The district court rejected both arguments, ruling that violations of internal FINRA rules do not present questions of federal law and that the Second Circuit's decision in Greenberg v. Bear, Stearns & Co. (220 F.3d 22 (2d Cir. 2000)) foreclosed reliance on the Exchange Act's Section 10(b) claim. In Greenberg, the Second Circuit had held that a district court may exercise federal-question jurisdiction over an FAA Section 10 petition stating a federal question on its face. Under that holding, a district court could not "look through" the petition to determine if the underlying dispute involves substantial questions of federal law.
The Second Circuit rejected the plaintiff's assertion that FINRA Rule 13505 is a rule of federal law conferring jurisdiction on federal courts. The Second Circuit noted that the rule in question directs FINRA to require that the arbitration panel require the parties to cooperate and does not directly govern the arbitration panel's conduct. Therefore, the Second Circuit concluded that the asserted violation was too attenuated to constitute a manifest disregard of federal law.
The Second Circuit did, however, determine that it should revisit its Greenberg precedent in light of the Supreme Court's decision in Vaden v. Discover Bank (556 U.S. 49 (2009)). In Vaden, the Supreme Court held that a federal court may look through a petition under Section 4 of the FAA to determine whether it is based on an action arising under federal law. While there is a textual difference between Section 4 of the FAA at issue in Vaden and Section 10 at issue in this case, the Second Circuit noted that applying a look-through approach to Section 4 but not to Section 10 would enlarge jurisdiction under just one portion of the same jurisdictional statute. Finding no justification for such an illogical inconsistency, the Second Circuit held that a look-through approach also may be applied in determining whether a petition under Section 10 of the FAA raises a federal question. The court vacated the district court's order and remanded for consideration in light of its holding.

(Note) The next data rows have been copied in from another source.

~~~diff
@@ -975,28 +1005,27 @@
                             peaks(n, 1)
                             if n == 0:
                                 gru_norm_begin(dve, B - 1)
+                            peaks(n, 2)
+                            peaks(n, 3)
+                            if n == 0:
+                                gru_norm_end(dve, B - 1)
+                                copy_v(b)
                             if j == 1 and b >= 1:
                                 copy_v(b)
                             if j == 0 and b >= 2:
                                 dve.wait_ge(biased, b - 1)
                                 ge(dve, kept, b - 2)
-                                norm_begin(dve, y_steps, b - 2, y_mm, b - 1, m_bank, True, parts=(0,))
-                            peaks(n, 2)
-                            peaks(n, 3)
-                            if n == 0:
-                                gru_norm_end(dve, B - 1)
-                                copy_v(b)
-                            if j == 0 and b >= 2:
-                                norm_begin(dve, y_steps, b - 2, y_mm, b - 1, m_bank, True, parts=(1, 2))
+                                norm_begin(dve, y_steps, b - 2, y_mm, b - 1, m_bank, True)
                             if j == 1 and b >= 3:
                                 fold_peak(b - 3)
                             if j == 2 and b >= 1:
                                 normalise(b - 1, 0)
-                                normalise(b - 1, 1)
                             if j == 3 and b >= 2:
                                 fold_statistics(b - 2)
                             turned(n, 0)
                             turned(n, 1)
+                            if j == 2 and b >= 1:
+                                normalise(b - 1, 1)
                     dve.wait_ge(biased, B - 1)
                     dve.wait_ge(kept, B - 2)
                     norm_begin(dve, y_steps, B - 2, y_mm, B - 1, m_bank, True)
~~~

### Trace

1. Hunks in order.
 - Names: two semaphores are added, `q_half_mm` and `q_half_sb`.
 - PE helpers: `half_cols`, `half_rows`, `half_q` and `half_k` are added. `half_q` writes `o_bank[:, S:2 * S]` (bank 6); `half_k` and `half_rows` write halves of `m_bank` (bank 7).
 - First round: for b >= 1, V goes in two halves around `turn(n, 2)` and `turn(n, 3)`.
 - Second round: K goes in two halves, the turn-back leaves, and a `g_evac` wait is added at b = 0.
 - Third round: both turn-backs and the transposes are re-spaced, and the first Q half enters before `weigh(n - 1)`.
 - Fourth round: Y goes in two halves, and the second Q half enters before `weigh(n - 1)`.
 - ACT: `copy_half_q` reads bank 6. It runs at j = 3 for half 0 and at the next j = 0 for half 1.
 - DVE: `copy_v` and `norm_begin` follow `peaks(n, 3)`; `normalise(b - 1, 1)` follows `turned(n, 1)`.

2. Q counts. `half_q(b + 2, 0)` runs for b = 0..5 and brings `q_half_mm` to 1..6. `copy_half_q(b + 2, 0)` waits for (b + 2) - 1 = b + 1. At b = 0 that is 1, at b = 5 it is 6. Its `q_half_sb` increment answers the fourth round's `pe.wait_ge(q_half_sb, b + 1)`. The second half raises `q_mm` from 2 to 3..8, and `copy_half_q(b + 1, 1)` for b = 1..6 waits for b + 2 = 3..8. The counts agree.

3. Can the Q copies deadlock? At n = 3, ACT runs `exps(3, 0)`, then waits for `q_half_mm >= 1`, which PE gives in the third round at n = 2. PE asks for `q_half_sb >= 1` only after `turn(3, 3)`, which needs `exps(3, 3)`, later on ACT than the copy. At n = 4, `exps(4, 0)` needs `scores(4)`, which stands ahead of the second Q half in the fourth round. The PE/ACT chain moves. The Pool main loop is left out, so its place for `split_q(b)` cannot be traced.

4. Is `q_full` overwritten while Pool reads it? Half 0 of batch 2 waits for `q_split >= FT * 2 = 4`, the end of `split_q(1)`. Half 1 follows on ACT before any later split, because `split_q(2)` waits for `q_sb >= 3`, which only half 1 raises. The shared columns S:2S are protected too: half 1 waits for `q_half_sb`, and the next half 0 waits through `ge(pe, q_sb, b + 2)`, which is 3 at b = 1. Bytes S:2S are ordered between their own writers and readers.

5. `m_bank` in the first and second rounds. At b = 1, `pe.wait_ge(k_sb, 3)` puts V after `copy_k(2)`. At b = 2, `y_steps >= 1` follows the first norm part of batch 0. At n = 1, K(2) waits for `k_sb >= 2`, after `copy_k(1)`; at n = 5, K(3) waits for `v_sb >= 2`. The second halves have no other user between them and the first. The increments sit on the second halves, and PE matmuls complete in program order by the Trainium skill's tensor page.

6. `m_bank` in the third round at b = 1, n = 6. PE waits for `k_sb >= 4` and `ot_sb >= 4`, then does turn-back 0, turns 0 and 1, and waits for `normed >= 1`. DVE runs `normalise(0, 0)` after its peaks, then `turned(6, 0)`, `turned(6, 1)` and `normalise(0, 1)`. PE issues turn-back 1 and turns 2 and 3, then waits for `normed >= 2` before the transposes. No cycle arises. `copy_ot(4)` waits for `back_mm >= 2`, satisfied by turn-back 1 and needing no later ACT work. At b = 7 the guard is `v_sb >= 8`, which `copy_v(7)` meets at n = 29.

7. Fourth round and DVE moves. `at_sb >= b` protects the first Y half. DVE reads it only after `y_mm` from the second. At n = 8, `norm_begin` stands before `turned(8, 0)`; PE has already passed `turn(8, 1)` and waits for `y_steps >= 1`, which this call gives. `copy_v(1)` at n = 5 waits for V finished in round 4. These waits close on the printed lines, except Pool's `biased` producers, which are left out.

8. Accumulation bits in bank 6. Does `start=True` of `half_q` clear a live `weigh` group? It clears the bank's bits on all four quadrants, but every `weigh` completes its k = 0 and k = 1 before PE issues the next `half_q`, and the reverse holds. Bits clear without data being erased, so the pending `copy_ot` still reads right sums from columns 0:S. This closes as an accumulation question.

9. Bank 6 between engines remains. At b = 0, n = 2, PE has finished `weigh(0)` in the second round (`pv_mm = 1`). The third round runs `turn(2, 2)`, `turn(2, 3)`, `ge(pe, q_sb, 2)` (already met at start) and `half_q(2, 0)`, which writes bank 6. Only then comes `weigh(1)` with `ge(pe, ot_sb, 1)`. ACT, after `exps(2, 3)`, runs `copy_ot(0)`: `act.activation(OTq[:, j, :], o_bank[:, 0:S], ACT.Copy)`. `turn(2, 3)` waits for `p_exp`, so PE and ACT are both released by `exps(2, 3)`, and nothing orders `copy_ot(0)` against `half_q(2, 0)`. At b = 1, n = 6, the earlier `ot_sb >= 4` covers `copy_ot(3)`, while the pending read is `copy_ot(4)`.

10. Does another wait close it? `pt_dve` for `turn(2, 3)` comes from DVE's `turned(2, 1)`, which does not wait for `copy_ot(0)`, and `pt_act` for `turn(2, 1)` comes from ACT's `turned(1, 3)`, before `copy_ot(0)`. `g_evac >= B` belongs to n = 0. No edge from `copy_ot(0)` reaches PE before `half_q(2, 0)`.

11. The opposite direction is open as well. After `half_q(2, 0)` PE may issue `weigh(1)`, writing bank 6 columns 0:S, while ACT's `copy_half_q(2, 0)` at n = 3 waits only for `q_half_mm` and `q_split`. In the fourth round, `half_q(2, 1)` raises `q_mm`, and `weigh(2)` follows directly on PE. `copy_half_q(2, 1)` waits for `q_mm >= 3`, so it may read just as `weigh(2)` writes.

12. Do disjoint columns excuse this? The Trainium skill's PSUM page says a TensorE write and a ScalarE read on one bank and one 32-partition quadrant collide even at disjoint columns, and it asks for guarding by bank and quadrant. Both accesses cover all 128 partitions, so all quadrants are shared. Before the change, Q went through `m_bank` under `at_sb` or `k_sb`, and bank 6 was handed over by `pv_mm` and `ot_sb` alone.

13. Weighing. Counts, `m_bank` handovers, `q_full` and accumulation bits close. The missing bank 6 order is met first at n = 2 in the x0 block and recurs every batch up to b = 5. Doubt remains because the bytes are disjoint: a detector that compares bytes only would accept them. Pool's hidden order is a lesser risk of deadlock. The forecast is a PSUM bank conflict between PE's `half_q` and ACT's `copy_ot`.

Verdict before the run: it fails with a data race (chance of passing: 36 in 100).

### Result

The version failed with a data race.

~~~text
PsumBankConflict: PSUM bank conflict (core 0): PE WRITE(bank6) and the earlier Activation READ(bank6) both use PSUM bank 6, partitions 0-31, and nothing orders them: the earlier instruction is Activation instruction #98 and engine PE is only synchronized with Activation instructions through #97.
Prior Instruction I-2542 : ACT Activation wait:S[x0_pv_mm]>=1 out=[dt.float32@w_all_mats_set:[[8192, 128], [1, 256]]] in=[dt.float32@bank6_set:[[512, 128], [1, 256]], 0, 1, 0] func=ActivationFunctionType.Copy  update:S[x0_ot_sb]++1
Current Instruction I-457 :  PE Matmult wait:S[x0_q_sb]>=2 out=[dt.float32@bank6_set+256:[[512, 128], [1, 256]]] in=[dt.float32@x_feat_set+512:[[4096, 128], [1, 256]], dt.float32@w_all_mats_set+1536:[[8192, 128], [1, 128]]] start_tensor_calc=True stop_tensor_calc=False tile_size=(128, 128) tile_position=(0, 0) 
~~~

Practitioners should be aware that there is a circuit split as to whether a federal court has subject matter jurisdiction to review or enforce an arbitration award simply because the underlying dispute at issue in the arbitration was federal (see Magruder v. Fid. Brokerage Servs. LLC, 818 F.3d 285 (7th Cir. 2016)). In Magruder, the US Court of Appeals for the Seventh Circuit found that the Supreme Court’s holding in Vaden applies only to petitions under Section 4 of the FAA. The Seventh Circuit distinguished petitions under Section 10, noting the textual differences between the provisions and the difference between compelling arbitration and seeking to modify or vacate an arbitral award. While compelling arbitration gives rise subject-matter jurisdiction under Vaden, the Seventh Circuit likened the arbitral resolution of the claim to a settlement, which cannot be challenged without an independent jurisdictional basis.